# [Work to complete]
Among the lines below, take the one holding "2. Constants. HID", the one holding "4. Operands of", and all lines between them. Set them down exactly.

Data entries
§
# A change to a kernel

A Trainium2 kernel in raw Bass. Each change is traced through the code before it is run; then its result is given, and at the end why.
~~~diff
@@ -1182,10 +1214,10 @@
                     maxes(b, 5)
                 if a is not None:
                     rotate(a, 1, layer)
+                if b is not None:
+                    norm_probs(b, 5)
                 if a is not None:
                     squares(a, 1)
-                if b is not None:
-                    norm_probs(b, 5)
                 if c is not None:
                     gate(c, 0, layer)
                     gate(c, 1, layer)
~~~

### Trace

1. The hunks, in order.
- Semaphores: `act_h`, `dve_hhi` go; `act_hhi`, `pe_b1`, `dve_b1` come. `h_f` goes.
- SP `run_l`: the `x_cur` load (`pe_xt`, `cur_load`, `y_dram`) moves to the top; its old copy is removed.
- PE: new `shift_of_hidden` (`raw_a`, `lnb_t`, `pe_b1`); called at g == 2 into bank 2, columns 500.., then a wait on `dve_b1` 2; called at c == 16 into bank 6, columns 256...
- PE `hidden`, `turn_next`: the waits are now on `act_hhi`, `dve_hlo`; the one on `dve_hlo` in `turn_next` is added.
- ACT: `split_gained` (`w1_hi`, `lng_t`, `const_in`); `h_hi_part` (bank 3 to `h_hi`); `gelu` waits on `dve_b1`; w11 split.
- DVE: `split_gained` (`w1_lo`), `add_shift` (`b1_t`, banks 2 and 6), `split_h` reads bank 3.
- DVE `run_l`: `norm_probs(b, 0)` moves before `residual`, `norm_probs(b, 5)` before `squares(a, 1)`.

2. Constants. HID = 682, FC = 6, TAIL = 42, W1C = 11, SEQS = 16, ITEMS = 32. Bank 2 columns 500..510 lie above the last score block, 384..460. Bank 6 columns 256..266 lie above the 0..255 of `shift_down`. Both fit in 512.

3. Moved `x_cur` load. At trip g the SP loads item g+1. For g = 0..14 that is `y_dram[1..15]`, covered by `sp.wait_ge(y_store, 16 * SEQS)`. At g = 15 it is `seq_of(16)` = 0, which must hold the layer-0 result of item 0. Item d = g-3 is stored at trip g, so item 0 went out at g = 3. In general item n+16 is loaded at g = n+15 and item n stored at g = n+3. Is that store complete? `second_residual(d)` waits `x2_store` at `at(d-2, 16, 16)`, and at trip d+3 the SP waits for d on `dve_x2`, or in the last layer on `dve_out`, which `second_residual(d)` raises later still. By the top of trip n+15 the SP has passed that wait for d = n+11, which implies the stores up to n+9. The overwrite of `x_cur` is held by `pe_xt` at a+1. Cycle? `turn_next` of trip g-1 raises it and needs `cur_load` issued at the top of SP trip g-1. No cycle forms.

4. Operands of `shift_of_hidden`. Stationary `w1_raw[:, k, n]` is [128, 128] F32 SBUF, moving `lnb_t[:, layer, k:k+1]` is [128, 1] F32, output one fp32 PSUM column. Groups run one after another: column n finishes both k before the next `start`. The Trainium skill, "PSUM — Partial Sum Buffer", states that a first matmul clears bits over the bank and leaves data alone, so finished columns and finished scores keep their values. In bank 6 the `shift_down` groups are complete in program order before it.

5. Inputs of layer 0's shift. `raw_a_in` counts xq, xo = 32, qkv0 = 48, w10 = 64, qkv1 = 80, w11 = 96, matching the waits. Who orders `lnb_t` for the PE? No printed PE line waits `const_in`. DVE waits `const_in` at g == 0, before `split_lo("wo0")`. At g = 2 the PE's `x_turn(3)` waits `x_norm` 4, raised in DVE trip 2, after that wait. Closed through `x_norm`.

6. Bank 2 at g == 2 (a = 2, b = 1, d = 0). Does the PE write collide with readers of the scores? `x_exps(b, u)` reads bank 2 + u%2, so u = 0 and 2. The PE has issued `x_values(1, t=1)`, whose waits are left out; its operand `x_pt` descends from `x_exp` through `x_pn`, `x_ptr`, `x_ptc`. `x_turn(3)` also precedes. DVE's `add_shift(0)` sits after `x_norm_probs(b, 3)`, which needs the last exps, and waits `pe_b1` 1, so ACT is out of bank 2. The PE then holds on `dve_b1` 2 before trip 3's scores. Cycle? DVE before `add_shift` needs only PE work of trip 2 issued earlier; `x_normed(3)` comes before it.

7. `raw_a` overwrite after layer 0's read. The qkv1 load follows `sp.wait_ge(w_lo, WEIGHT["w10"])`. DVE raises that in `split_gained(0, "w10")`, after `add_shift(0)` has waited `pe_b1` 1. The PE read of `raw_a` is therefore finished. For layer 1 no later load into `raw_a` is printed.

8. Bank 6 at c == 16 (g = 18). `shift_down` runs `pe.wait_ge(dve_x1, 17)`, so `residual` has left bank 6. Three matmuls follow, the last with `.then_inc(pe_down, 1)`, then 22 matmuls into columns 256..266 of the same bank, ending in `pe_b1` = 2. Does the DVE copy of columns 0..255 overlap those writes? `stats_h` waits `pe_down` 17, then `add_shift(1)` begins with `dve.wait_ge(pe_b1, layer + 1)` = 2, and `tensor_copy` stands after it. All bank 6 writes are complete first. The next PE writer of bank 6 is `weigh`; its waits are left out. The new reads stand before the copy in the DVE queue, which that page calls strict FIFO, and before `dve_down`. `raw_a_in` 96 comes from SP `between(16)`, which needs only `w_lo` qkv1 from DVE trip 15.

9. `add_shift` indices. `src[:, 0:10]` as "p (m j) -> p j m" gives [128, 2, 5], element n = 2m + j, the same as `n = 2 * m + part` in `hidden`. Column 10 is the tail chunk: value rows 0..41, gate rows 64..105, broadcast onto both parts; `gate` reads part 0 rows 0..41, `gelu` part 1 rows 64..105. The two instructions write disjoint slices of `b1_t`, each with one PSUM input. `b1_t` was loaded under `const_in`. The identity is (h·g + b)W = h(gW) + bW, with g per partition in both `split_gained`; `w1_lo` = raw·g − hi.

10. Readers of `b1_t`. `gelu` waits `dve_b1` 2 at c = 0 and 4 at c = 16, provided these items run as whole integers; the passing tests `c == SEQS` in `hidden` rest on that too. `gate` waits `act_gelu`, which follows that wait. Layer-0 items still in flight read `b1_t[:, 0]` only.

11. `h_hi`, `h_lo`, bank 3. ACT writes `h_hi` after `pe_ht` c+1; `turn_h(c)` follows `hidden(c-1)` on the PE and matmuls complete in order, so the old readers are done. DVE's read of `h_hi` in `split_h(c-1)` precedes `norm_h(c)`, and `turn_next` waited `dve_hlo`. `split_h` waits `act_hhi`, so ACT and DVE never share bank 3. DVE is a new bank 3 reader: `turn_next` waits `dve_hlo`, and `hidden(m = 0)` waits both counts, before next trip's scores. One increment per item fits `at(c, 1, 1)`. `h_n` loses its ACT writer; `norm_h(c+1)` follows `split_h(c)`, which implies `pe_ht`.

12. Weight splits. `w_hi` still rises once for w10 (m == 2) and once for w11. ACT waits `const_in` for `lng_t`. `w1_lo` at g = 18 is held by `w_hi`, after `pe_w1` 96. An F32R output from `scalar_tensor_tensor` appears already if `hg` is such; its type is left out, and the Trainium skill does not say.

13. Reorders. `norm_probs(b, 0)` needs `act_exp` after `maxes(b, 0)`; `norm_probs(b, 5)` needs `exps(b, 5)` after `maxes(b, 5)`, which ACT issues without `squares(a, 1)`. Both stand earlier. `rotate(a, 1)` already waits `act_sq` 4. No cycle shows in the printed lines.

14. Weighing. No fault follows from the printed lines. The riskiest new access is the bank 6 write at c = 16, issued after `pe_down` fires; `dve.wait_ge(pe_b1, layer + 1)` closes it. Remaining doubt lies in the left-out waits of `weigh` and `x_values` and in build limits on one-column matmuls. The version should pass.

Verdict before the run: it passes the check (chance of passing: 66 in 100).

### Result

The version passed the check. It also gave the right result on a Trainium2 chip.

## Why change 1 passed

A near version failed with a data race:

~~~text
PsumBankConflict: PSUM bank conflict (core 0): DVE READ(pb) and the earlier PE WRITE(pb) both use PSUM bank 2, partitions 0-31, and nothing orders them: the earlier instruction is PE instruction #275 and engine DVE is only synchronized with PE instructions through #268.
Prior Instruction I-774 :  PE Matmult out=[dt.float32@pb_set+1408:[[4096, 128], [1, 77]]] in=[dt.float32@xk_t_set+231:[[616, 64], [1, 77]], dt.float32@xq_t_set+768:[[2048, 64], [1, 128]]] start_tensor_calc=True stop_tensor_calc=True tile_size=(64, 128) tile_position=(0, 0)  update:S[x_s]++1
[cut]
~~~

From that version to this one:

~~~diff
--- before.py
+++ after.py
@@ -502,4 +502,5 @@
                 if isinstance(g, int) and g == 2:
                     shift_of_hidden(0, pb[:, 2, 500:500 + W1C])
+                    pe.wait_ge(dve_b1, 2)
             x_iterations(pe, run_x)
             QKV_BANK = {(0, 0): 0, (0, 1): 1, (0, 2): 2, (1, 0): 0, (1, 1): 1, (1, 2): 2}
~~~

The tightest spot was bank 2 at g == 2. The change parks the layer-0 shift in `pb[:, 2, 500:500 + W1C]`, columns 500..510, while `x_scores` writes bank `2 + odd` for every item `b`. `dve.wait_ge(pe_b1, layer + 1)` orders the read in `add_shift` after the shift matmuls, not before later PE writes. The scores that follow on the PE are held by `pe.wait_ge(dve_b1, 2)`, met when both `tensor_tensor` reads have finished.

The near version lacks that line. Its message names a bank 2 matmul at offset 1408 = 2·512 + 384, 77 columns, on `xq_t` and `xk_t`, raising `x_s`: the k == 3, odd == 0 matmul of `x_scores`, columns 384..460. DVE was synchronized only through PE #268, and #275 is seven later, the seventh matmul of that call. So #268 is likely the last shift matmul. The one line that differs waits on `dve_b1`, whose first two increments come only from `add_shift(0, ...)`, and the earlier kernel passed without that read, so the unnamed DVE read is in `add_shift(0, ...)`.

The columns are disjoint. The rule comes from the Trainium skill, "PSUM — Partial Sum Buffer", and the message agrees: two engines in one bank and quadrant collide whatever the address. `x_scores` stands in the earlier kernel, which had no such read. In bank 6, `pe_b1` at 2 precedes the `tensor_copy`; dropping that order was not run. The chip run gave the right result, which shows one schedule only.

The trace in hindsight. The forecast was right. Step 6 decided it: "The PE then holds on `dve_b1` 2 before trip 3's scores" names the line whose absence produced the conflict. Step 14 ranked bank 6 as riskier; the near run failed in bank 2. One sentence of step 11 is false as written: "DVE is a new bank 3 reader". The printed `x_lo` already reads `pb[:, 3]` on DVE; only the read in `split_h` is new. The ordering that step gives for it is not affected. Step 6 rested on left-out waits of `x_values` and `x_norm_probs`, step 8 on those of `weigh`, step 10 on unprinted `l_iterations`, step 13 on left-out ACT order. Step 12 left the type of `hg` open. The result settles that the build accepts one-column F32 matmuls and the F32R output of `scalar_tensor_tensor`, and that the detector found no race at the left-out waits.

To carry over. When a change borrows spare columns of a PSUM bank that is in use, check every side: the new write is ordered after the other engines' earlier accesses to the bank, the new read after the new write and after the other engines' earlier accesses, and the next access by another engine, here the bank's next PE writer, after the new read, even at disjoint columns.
§
# [Exercise answer]
2. Constants. HID = 682, FC = 6, TAIL = 42, W1C = 11, SEQS = 16, ITEMS = 32. Bank 2 columns 500..510 lie above the last score block, 384..460. Bank 6 columns 256..266 lie above the 0..255 of `shift_down`. Both fit in 512.

3. Moved `x_cur` load. At trip g the SP loads item g+1. For g = 0..14 that is `y_dram[1..15]`, covered by `sp.wait_ge(y_store, 16 * SEQS)`. At g = 15 it is `seq_of(16)` = 0, which must hold the layer-0 result of item 0. Item d = g-3 is stored at trip g, so item 0 went out at g = 3. In general item n+16 is loaded at g = n+15 and item n stored at g = n+3. Is that store complete? `second_residual(d)` waits `x2_store` at `at(d-2, 16, 16)`, and at trip d+3 the SP waits for d on `dve_x2`, or in the last layer on `dve_out`, which `second_residual(d)` raises later still. By the top of trip n+15 the SP has passed that wait for d = n+11, which implies the stores up to n+9. The overwrite of `x_cur` is held by `pe_xt` at a+1. Cycle? `turn_next` of trip g-1 raises it and needs `cur_load` issued at the top of SP trip g-1. No cycle forms.

4. Operands of `shift_of_hidden`. Stationary `w1_raw[:, k, n]` is [128, 128] F32 SBUF, moving `lnb_t[:, layer, k:k+1]` is [128, 1] F32, output one fp32 PSUM column. Groups run one after another: column n finishes both k before the next `start`. The Trainium skill, "PSUM — Partial Sum Buffer", states that a first matmul clears bits over the bank and leaves data alone, so finished columns and finished scores keep their values. In bank 6 the `shift_down` groups are complete in program order before it.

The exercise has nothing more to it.